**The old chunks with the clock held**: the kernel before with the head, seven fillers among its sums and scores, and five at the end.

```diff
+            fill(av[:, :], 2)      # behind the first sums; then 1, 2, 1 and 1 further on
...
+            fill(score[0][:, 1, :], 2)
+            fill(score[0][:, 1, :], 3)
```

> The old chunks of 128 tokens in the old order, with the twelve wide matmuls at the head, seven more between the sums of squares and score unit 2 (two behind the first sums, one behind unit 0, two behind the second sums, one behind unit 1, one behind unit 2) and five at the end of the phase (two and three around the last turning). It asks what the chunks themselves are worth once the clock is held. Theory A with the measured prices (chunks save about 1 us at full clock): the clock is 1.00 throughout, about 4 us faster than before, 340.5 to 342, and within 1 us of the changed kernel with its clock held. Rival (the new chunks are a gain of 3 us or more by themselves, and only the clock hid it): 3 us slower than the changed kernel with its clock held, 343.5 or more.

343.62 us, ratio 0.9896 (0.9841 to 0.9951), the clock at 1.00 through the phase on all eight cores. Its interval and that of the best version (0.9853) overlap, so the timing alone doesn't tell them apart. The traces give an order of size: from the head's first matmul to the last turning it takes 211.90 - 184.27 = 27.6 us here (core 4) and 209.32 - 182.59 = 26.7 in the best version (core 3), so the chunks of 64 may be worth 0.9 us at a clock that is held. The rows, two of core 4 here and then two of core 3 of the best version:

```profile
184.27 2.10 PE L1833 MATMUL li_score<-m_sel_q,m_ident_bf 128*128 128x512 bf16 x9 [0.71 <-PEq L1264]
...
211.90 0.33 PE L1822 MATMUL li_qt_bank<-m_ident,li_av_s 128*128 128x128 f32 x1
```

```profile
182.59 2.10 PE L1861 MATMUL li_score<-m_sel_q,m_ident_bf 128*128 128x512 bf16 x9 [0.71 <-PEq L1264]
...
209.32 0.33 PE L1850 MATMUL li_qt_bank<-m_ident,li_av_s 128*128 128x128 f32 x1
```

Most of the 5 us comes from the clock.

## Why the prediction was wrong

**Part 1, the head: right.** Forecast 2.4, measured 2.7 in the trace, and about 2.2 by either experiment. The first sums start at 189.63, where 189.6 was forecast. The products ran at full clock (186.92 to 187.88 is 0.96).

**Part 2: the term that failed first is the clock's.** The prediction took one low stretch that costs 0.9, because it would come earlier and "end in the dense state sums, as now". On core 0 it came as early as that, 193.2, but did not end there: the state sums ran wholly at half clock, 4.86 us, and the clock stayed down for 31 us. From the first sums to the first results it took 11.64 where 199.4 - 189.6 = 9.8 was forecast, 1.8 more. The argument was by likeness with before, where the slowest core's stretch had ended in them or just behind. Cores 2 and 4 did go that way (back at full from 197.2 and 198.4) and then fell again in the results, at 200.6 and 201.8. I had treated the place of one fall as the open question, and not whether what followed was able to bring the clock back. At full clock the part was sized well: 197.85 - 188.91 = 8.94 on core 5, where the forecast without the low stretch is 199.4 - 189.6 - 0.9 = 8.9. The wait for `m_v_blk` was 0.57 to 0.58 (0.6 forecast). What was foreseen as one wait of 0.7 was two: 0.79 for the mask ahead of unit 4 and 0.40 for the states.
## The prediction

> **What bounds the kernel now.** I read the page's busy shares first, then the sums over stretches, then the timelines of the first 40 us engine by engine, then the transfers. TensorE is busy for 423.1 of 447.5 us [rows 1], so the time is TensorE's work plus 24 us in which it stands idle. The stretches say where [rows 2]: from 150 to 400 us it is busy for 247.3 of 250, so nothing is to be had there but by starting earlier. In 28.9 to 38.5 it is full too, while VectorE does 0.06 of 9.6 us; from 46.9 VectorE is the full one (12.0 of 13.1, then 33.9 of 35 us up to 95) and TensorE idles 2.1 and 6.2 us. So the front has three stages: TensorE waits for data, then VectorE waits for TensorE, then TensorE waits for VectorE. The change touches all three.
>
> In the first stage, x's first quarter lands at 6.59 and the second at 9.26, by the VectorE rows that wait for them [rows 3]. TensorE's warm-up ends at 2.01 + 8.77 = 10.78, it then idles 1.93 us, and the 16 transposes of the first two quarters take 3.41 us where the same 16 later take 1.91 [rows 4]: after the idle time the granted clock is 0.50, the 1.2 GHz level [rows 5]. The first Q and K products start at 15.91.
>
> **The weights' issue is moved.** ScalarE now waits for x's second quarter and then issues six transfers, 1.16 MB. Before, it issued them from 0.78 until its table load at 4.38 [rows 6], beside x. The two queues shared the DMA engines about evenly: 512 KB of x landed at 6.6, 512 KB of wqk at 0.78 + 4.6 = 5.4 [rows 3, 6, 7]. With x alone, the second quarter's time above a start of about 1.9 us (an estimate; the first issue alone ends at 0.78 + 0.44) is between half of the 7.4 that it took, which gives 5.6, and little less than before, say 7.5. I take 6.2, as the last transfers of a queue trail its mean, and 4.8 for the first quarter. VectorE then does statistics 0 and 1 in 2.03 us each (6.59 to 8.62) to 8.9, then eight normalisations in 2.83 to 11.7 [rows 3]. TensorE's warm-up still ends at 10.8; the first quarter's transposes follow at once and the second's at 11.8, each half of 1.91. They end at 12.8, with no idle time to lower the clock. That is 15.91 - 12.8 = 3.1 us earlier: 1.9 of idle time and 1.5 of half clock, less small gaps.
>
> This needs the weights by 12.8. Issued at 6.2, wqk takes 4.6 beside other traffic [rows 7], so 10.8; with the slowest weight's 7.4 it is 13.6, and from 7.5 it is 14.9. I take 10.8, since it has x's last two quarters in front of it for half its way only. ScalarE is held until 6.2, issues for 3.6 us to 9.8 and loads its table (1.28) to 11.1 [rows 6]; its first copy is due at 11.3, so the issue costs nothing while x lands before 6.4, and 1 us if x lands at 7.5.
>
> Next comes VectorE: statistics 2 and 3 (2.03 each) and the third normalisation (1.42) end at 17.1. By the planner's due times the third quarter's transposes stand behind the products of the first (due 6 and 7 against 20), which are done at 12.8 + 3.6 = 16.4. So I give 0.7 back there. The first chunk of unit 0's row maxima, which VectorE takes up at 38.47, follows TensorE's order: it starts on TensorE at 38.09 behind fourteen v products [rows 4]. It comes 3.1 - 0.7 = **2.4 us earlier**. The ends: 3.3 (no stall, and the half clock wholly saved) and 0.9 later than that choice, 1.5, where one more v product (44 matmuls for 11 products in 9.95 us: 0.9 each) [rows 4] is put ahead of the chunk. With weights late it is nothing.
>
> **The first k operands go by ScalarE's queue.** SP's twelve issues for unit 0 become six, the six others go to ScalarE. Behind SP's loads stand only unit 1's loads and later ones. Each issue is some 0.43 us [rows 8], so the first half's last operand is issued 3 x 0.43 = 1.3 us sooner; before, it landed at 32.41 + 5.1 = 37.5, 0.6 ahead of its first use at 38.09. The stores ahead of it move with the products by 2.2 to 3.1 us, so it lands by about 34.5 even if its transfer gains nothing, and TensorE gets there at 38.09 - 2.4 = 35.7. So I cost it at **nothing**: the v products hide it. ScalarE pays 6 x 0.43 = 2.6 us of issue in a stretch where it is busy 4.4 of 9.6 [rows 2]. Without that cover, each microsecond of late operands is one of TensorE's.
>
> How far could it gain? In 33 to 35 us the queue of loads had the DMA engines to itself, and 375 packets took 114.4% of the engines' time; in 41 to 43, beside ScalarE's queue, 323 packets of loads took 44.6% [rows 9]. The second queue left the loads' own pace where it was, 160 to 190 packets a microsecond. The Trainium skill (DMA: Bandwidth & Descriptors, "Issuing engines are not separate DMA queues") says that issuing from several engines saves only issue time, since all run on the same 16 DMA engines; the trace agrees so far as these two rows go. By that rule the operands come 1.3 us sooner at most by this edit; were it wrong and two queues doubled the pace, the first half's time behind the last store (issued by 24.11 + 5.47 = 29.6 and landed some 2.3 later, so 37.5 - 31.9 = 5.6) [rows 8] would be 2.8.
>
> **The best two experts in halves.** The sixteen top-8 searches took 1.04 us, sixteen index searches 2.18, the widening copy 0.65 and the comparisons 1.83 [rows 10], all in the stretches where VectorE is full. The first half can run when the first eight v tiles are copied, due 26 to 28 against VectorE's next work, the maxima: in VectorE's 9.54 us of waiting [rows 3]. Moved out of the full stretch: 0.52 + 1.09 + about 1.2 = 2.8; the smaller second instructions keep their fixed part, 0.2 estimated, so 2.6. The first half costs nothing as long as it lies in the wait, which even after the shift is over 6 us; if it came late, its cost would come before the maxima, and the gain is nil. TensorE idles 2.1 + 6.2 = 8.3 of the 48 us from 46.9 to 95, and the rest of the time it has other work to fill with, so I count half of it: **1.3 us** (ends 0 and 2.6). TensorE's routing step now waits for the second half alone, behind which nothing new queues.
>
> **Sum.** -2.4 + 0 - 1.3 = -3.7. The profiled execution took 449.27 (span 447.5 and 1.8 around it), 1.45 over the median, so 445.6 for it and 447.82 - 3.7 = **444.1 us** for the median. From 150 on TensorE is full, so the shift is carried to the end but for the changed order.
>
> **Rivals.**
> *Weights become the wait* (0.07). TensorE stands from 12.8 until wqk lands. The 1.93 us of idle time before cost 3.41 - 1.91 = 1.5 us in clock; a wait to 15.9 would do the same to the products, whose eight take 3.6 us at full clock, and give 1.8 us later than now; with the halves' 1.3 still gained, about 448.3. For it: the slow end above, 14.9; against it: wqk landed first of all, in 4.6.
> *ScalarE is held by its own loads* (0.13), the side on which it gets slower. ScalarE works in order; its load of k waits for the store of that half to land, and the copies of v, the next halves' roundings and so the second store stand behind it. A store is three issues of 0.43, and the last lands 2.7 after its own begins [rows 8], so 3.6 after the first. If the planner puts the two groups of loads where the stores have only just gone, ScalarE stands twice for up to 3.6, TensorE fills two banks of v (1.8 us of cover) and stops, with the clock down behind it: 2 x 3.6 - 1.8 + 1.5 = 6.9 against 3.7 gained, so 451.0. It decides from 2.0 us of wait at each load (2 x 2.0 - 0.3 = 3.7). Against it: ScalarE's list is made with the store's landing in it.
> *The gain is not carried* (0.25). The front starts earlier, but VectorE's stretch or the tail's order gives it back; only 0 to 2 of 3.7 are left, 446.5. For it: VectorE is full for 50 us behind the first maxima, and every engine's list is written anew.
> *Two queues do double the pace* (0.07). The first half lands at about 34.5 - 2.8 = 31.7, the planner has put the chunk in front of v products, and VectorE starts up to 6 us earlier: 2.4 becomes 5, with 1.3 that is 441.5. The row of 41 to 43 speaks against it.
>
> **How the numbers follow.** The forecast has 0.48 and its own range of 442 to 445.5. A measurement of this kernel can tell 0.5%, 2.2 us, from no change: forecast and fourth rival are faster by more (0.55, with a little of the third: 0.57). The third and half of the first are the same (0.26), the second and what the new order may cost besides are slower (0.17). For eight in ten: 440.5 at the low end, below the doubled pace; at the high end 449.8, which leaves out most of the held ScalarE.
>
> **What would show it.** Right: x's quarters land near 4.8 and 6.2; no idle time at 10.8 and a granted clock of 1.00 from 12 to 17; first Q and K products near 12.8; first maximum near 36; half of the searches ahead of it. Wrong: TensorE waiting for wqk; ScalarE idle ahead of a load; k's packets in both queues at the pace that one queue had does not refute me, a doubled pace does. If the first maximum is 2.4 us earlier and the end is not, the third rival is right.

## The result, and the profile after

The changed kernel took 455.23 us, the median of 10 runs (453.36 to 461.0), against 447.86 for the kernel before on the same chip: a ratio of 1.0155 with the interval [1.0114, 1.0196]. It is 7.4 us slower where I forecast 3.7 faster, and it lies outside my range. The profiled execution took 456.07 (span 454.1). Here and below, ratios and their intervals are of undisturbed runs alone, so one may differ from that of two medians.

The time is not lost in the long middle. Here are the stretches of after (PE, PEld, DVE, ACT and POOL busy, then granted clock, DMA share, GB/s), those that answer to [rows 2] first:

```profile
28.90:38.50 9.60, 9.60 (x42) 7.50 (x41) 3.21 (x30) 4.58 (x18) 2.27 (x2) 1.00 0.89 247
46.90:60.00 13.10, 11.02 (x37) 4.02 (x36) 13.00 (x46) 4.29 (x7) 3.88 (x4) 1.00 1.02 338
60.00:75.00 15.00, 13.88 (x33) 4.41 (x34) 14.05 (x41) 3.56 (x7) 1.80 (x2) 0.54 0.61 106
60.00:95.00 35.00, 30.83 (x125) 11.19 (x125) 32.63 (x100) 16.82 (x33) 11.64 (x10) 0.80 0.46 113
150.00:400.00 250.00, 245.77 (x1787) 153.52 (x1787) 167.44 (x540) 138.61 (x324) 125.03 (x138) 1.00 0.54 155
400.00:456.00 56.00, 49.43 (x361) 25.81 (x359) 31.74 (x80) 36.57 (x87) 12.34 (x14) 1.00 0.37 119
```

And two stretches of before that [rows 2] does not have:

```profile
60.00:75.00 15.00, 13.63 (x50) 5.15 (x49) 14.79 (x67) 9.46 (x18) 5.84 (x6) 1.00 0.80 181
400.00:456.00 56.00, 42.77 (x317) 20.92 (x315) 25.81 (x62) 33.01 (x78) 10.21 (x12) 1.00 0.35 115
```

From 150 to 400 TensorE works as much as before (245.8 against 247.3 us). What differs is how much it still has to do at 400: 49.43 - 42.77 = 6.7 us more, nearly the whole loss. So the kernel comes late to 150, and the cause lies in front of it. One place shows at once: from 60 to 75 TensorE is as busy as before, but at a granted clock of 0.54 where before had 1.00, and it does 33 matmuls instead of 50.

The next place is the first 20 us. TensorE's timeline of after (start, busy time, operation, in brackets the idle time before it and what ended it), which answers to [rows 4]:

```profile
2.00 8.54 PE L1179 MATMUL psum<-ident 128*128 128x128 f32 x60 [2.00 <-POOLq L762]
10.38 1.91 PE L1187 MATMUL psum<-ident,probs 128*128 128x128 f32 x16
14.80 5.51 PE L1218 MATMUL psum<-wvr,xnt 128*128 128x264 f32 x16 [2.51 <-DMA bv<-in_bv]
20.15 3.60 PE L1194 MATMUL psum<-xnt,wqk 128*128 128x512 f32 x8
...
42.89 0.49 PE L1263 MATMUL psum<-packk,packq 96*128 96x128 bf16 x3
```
* * * *
Aim of the exercise: Search the listing above for lines with the word "psum", and state how many there are, nothing else.

Exercise solution: 5